The most recent study, published in 2010 in the American Journal of Physiology, tested how the subjects responded to physical activity. When they lost weight, their muscles became about 15 percent more efficient—not simply because they were carrying less weight around, but because of changes in the ratio of enzymes responsible for burning fat or carbohydrate as fuel.
While greater efficiency sounds like a good thing, it means they were burning fewer calories, making it harder to maintain the low weight. In contrast, their muscles became 25 percent less efficient when they gained weight, once again pushing them back toward their starting weight.

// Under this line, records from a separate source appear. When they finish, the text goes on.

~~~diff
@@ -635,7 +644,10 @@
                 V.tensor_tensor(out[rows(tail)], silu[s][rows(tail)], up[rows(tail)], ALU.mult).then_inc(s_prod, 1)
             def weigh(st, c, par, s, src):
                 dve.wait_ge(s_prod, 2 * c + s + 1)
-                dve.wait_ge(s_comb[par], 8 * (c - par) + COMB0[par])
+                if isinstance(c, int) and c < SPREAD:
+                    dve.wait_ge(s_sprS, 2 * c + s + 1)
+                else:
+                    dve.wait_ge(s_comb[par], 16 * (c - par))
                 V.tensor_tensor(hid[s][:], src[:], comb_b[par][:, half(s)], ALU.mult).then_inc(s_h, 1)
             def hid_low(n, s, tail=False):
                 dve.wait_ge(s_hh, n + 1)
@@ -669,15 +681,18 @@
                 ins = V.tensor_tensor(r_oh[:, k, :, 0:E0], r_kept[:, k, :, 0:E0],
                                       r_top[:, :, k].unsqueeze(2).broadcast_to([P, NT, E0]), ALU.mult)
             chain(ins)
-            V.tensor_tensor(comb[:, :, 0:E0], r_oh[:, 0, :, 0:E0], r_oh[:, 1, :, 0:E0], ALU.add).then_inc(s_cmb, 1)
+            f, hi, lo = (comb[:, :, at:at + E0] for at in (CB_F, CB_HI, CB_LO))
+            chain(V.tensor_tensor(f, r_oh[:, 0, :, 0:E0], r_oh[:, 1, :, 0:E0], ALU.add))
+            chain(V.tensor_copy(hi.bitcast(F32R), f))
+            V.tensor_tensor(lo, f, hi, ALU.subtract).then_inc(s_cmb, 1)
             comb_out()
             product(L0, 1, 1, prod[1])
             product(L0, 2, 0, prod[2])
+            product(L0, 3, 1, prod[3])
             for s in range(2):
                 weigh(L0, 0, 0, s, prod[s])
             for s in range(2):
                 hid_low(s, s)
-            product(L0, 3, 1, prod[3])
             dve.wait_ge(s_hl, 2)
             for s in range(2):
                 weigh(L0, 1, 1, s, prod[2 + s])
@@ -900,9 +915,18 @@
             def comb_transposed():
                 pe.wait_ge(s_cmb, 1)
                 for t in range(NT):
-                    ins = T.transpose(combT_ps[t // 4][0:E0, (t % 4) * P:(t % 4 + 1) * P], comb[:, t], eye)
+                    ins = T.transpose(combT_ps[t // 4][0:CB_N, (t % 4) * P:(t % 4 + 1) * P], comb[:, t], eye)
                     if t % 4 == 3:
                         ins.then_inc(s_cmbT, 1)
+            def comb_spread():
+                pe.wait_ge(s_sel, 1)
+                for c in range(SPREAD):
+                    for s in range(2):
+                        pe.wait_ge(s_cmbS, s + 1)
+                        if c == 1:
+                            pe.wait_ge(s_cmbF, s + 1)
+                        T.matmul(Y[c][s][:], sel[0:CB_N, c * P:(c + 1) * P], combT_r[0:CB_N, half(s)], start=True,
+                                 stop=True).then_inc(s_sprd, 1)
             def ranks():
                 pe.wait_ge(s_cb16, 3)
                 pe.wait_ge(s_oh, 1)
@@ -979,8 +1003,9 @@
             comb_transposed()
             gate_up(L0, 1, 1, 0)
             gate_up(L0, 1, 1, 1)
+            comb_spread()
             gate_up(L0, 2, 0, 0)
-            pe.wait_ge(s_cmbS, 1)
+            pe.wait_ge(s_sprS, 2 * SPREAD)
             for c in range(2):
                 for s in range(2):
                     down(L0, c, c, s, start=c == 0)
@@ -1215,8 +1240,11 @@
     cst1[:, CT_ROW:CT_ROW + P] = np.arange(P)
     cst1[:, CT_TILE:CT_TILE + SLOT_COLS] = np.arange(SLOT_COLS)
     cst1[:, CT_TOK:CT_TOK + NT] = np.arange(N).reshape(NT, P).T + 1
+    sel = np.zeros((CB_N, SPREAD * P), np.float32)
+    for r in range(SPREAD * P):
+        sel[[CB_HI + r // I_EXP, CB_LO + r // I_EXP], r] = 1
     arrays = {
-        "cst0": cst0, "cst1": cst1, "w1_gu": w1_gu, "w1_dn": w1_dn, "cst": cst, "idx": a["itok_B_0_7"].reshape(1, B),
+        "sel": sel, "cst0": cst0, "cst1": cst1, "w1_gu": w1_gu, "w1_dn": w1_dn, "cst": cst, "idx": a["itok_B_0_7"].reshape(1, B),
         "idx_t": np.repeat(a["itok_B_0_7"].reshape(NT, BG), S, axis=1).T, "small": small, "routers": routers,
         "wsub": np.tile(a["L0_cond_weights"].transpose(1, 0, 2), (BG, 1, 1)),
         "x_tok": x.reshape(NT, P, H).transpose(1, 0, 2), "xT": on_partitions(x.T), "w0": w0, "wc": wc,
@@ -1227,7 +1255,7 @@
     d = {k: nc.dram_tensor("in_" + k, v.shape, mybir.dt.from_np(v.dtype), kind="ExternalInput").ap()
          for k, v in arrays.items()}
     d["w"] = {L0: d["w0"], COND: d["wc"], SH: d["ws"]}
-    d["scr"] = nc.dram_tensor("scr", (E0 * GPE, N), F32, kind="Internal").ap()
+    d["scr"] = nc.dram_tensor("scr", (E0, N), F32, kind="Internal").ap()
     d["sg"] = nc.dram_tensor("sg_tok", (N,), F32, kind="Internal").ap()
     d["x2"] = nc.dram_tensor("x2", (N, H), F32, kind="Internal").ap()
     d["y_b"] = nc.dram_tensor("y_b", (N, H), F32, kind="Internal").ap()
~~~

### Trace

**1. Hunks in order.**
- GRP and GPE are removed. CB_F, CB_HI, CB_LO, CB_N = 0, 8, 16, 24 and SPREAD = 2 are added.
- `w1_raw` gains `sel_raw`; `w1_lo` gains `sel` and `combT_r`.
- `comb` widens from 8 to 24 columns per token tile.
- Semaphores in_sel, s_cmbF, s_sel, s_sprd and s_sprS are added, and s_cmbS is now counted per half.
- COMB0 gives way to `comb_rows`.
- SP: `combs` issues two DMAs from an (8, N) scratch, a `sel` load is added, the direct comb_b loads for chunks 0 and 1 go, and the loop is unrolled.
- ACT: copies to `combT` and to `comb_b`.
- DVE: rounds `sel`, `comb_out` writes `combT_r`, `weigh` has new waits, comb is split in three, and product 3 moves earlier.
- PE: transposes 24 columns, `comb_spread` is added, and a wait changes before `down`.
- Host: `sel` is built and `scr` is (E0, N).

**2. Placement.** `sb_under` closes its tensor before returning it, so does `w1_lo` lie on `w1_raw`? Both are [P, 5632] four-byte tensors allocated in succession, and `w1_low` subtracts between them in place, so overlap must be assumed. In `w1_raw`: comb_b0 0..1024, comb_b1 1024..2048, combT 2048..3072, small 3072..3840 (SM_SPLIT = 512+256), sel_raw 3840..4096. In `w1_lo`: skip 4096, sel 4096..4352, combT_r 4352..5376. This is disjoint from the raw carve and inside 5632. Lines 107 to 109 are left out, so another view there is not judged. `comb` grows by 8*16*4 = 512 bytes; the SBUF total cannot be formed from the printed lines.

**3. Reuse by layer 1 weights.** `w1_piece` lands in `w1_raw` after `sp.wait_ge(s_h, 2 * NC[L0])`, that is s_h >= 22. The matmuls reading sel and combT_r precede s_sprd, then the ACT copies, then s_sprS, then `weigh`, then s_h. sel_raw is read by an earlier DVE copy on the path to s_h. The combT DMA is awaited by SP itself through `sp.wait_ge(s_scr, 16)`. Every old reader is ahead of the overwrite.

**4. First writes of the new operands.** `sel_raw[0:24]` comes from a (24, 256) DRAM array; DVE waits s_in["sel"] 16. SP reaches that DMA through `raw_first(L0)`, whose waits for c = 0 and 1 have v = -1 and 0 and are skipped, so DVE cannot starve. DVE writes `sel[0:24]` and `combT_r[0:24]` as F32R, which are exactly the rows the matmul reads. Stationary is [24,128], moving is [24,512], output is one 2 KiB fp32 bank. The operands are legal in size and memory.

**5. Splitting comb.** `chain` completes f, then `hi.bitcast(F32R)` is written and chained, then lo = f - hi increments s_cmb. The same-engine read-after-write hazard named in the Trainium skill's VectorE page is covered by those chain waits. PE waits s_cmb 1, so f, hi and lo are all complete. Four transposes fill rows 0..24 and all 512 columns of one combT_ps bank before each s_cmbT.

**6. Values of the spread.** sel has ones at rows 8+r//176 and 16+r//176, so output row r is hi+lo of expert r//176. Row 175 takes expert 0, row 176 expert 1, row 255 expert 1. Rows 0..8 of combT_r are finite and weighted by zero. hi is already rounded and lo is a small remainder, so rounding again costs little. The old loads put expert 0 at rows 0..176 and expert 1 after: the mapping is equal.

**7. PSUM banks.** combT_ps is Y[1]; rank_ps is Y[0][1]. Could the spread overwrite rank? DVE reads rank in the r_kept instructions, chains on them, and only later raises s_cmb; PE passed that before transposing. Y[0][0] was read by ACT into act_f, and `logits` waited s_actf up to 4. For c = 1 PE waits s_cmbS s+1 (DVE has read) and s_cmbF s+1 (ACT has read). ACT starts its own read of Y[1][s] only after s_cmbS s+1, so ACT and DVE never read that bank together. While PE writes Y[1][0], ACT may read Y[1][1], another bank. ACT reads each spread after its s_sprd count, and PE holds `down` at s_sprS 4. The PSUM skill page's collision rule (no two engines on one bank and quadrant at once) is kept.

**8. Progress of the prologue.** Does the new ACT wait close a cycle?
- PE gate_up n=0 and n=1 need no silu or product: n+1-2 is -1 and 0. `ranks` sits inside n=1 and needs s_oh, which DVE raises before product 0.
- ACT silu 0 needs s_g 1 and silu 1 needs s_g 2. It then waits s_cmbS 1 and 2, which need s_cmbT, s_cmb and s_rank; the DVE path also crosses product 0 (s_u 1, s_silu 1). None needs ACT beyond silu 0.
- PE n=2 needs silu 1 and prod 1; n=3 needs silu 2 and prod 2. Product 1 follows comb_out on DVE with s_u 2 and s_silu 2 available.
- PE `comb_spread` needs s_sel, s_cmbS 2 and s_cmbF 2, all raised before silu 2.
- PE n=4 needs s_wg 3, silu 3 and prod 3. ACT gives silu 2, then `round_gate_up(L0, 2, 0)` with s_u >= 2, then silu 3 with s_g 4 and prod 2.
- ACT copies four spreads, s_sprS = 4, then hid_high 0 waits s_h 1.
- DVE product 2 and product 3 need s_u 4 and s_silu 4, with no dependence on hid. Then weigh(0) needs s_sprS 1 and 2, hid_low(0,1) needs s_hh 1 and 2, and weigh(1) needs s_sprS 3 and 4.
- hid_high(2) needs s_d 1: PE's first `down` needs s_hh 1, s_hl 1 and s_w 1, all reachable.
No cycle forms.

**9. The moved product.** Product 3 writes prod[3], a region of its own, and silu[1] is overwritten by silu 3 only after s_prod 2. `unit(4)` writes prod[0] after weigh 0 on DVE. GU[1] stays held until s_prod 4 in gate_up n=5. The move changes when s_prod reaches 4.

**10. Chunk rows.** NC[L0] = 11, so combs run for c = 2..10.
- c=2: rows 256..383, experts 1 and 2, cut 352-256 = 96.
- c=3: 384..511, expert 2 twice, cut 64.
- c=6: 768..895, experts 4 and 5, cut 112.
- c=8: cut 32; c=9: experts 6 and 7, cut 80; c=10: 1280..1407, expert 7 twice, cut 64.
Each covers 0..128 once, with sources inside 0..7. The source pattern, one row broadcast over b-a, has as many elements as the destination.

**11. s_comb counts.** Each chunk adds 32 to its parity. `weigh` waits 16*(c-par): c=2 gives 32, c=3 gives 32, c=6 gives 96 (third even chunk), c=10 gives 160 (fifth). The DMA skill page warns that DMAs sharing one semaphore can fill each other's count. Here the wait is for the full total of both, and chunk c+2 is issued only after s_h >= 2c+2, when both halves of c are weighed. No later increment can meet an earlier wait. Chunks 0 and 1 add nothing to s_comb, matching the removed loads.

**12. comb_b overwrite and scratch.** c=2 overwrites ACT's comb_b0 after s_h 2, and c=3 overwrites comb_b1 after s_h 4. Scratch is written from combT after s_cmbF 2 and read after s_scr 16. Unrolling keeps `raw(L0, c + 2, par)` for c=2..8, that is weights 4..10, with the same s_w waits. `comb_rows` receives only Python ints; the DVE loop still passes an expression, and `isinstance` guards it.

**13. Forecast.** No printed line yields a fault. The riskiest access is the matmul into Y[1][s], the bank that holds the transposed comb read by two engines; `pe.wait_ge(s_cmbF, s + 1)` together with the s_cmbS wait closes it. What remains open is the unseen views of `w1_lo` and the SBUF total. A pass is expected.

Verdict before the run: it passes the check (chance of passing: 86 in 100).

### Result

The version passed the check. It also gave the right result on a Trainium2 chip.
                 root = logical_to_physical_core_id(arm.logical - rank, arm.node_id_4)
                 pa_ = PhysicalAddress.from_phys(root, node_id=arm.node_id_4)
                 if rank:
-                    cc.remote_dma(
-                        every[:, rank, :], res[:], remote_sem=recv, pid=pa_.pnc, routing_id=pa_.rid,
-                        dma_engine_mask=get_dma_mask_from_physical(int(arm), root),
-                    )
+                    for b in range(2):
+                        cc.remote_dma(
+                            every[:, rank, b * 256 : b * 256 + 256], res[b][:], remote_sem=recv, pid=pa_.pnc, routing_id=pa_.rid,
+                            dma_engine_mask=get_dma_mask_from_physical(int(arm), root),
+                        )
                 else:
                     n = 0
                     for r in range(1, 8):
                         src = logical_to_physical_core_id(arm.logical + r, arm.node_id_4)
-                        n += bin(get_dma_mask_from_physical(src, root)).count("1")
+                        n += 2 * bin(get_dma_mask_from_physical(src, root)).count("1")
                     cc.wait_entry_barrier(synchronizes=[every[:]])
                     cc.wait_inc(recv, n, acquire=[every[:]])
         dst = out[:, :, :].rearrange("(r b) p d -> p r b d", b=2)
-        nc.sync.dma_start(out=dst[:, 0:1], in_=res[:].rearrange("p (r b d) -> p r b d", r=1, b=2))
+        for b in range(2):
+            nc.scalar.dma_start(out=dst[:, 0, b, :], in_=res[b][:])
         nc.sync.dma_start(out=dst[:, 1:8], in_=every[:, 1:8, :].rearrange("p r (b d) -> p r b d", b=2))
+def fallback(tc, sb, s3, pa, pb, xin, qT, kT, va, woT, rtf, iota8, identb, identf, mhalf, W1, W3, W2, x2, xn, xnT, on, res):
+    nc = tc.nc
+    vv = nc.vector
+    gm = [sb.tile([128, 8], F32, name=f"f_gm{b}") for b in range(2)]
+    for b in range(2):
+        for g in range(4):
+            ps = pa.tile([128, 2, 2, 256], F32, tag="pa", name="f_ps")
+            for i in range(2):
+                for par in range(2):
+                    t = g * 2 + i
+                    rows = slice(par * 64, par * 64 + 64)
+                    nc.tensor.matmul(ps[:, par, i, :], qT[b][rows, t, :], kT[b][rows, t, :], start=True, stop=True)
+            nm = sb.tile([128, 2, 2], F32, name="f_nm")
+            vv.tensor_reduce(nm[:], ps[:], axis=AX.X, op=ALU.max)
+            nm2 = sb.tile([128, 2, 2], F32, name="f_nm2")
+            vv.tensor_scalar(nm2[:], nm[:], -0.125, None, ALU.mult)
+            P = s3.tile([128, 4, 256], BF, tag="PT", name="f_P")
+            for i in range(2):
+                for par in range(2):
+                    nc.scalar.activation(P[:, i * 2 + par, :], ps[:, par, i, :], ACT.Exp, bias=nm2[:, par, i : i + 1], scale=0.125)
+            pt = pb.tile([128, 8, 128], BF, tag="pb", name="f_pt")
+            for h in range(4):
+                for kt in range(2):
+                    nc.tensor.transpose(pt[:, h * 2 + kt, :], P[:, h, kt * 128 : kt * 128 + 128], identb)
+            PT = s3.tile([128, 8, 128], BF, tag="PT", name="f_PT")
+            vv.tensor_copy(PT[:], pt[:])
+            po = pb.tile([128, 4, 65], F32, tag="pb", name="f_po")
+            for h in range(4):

These findings provide a sober reminder of how hard it is to slim down once you’ve gained weight. But there are also some practical lessons we can draw from the Columbia research. The biggest change in muscular efficiency was observed at the lowest levels of exercise intensity, equivalent to the activities of day-to-day life as opposed to exercise.
As a result, the researchers suggest, “the weight-reduced individual might ‘escape’ this increased efficiency by altering the intensity of exercise.” Exercising harder rather than longer might be the most effective strategy for keeping weight off.